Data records
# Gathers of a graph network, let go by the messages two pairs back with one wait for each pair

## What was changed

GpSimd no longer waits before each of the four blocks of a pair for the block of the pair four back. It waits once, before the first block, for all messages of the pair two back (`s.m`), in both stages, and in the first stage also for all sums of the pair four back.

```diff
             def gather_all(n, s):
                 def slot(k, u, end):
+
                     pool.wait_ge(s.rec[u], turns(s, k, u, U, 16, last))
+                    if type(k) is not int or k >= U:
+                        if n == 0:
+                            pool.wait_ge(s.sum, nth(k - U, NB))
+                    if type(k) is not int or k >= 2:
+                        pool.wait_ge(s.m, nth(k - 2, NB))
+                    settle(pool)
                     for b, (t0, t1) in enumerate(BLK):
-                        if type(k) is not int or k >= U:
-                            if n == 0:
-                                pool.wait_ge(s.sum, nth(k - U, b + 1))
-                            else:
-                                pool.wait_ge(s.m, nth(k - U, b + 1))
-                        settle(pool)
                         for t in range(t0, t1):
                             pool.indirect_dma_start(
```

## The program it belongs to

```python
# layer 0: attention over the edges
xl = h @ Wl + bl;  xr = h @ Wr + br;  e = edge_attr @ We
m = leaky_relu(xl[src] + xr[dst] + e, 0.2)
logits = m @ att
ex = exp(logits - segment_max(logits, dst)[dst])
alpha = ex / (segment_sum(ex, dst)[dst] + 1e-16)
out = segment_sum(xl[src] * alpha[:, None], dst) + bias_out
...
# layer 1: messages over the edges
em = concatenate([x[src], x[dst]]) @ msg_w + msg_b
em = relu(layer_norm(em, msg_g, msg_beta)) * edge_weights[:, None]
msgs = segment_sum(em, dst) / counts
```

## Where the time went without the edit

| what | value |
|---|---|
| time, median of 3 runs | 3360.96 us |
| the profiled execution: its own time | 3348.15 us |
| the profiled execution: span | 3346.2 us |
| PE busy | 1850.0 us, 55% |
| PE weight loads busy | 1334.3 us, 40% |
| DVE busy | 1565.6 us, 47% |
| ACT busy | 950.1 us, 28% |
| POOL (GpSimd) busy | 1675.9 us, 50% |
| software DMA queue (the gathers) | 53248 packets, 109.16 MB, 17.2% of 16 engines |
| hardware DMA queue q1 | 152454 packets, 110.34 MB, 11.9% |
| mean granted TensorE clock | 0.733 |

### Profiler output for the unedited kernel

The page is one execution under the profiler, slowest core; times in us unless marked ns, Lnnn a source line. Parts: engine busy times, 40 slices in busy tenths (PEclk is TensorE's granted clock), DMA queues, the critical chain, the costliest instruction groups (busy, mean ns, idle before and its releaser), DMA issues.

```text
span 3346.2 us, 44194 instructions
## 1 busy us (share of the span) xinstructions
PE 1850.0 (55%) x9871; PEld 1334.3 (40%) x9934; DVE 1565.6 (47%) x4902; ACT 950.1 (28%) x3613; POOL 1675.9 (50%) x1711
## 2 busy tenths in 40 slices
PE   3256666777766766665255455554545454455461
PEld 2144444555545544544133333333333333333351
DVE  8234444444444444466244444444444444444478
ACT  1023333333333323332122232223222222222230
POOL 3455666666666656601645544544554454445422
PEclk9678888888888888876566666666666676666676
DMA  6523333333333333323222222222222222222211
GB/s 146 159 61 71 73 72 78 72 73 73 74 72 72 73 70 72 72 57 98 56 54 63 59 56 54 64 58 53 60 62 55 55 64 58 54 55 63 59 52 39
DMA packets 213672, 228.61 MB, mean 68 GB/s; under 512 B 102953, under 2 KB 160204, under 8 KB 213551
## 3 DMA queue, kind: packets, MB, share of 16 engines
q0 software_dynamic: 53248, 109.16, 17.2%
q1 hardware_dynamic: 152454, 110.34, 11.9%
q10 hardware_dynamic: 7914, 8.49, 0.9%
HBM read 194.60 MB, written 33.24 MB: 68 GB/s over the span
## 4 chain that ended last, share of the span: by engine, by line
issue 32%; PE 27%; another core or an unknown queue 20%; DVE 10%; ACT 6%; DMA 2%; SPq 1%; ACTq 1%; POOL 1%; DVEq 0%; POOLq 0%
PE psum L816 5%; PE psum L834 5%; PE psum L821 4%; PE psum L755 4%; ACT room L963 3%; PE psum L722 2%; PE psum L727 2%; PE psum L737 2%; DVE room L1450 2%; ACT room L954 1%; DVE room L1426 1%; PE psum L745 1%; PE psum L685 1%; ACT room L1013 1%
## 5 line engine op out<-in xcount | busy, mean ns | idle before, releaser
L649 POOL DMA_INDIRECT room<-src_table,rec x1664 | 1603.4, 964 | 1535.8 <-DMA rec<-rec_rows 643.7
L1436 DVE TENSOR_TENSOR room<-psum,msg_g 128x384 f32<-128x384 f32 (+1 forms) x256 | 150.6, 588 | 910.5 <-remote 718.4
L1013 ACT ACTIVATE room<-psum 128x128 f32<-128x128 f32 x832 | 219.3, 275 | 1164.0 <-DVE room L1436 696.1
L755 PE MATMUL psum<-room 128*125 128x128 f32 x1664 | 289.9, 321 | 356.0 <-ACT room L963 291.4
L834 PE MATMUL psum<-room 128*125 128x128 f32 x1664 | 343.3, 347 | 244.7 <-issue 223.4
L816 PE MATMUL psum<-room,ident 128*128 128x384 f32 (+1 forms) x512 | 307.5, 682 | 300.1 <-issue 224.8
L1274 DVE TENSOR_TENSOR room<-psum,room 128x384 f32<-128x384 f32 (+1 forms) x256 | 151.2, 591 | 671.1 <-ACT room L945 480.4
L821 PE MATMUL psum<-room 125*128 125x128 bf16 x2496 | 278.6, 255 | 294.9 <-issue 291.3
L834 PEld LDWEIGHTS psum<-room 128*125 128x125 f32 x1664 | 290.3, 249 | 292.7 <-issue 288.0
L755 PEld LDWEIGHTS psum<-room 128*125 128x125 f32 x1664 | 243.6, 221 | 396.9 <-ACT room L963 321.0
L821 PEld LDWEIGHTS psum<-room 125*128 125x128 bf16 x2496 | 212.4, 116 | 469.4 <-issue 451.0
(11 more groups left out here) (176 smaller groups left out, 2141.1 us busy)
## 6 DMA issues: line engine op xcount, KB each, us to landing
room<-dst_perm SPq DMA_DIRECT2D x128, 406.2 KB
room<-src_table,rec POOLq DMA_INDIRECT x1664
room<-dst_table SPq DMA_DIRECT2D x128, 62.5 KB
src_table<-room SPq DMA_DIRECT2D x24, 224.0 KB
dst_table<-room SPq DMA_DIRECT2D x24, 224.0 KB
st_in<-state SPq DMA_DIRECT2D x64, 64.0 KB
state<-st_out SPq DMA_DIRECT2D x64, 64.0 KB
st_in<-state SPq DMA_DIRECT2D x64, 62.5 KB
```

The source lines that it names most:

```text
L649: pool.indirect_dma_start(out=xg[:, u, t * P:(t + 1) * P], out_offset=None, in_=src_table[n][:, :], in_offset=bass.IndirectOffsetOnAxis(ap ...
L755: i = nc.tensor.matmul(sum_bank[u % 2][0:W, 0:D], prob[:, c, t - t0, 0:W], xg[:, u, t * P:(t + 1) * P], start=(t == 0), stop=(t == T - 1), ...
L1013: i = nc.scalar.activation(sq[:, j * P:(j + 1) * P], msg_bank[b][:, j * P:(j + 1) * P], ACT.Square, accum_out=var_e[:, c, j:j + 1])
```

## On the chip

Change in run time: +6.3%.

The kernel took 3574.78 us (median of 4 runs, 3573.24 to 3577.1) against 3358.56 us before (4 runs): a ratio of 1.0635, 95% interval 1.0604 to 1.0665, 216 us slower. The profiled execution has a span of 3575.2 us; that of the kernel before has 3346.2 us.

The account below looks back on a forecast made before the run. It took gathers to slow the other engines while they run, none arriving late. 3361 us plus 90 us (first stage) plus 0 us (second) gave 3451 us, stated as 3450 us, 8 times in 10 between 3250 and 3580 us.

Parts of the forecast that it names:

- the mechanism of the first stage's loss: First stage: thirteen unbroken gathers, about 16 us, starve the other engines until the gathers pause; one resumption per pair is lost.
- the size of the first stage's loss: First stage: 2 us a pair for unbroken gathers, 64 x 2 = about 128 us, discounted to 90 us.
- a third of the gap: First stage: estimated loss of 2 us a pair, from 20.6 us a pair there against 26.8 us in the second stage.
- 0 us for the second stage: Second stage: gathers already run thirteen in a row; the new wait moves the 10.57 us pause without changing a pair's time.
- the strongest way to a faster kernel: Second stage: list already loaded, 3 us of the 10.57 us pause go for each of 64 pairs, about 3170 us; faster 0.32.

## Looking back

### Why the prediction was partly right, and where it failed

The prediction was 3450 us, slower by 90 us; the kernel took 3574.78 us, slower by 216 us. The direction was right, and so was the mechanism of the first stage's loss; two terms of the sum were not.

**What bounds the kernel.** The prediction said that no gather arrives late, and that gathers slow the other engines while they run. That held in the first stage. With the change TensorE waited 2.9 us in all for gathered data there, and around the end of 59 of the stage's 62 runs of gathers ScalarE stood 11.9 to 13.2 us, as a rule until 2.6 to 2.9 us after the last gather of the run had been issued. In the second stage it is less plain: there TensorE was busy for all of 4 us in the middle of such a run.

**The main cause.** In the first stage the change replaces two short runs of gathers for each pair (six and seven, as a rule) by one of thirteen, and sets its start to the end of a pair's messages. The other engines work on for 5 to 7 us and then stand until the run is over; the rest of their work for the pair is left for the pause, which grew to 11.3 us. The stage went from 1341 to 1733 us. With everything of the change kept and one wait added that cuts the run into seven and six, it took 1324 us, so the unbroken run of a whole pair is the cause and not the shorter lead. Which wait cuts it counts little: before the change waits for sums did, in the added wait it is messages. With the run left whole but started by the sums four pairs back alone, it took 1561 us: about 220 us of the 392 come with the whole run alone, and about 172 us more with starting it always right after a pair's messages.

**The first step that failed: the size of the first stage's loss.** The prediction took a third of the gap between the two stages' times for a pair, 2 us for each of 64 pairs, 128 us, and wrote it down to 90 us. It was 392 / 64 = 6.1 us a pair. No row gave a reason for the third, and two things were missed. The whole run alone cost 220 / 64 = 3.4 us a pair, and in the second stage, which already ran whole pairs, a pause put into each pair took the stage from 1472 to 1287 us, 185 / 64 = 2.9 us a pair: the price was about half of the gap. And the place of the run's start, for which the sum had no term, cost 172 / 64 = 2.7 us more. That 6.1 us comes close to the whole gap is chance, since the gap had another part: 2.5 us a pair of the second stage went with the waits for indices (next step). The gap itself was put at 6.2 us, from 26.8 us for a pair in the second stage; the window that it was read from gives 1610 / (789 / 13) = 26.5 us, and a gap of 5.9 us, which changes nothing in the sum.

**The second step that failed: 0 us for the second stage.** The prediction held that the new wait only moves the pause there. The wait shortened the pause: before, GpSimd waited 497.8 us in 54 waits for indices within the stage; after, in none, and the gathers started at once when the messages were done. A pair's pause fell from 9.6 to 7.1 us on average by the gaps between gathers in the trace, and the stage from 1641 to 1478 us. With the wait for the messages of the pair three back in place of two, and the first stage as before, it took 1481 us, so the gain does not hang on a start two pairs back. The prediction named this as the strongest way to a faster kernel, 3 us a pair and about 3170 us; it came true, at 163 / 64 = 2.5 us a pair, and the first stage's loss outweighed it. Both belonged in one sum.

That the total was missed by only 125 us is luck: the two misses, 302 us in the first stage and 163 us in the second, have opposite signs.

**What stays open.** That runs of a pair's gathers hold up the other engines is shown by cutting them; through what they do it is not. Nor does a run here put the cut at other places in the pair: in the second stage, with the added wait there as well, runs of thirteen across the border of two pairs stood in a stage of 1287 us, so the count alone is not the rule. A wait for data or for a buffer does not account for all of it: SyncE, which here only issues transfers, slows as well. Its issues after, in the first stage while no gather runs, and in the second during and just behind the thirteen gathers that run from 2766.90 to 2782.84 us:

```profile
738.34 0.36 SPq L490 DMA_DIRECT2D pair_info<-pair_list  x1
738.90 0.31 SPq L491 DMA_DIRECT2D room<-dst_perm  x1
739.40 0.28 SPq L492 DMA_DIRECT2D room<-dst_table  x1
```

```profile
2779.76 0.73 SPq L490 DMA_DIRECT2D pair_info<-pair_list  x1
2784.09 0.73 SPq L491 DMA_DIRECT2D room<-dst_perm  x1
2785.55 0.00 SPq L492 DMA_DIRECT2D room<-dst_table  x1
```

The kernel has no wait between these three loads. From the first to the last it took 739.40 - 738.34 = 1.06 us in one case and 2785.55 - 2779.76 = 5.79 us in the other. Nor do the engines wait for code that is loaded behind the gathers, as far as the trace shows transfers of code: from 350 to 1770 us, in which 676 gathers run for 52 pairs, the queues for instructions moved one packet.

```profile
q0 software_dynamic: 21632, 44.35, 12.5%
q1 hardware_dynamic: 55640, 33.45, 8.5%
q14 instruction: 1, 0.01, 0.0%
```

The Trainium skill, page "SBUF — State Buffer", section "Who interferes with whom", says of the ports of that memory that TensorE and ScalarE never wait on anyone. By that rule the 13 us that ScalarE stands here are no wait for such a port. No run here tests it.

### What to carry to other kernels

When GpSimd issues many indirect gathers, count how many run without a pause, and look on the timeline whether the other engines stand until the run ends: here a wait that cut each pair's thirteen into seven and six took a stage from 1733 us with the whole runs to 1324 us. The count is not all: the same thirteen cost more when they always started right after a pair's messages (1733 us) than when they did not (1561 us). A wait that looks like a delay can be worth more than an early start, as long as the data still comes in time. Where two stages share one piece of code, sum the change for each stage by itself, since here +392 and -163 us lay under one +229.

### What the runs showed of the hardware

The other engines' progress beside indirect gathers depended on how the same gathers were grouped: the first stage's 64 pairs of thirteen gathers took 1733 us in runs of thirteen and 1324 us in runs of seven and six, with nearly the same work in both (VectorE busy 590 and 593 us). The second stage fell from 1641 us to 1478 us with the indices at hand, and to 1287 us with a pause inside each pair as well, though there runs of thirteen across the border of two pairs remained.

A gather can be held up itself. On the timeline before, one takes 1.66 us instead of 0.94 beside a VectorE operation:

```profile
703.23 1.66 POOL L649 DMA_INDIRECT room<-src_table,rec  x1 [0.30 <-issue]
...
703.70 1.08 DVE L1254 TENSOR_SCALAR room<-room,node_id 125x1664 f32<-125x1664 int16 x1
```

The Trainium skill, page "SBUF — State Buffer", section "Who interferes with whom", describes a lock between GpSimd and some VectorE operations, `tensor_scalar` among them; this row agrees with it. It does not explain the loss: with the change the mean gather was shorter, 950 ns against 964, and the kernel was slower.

## What to do
Search term "left": return each line of the data that contains it.

## Response to the task
(11 more groups left out here) (176 smaller groups left out, 2141.1 us busy)
**The main cause.** In the first stage the change replaces two short runs of gathers for each pair (six and seven, as a rule) by one of thirteen, and sets its start to the end of a pair's messages. The other engines work on for 5 to 7 us and then stand until the run is over; the rest of their work for the pair is left for the pause, which grew to 11.3 us. The stage went from 1341 to 1733 us. With everything of the change kept and one wait added that cuts the run into seven and six, it took 1324 us, so the unbroken run of a whole pair is the cause and not the shorter lead. Which wait cuts it counts little: before the change waits for sums did, in the added wait it is messages. With the run left whole but started by the sums four pairs back alone, it took 1561 us: about 220 us of the 392 come with the whole run alone, and about 172 us more with starting it always right after a pair's messages.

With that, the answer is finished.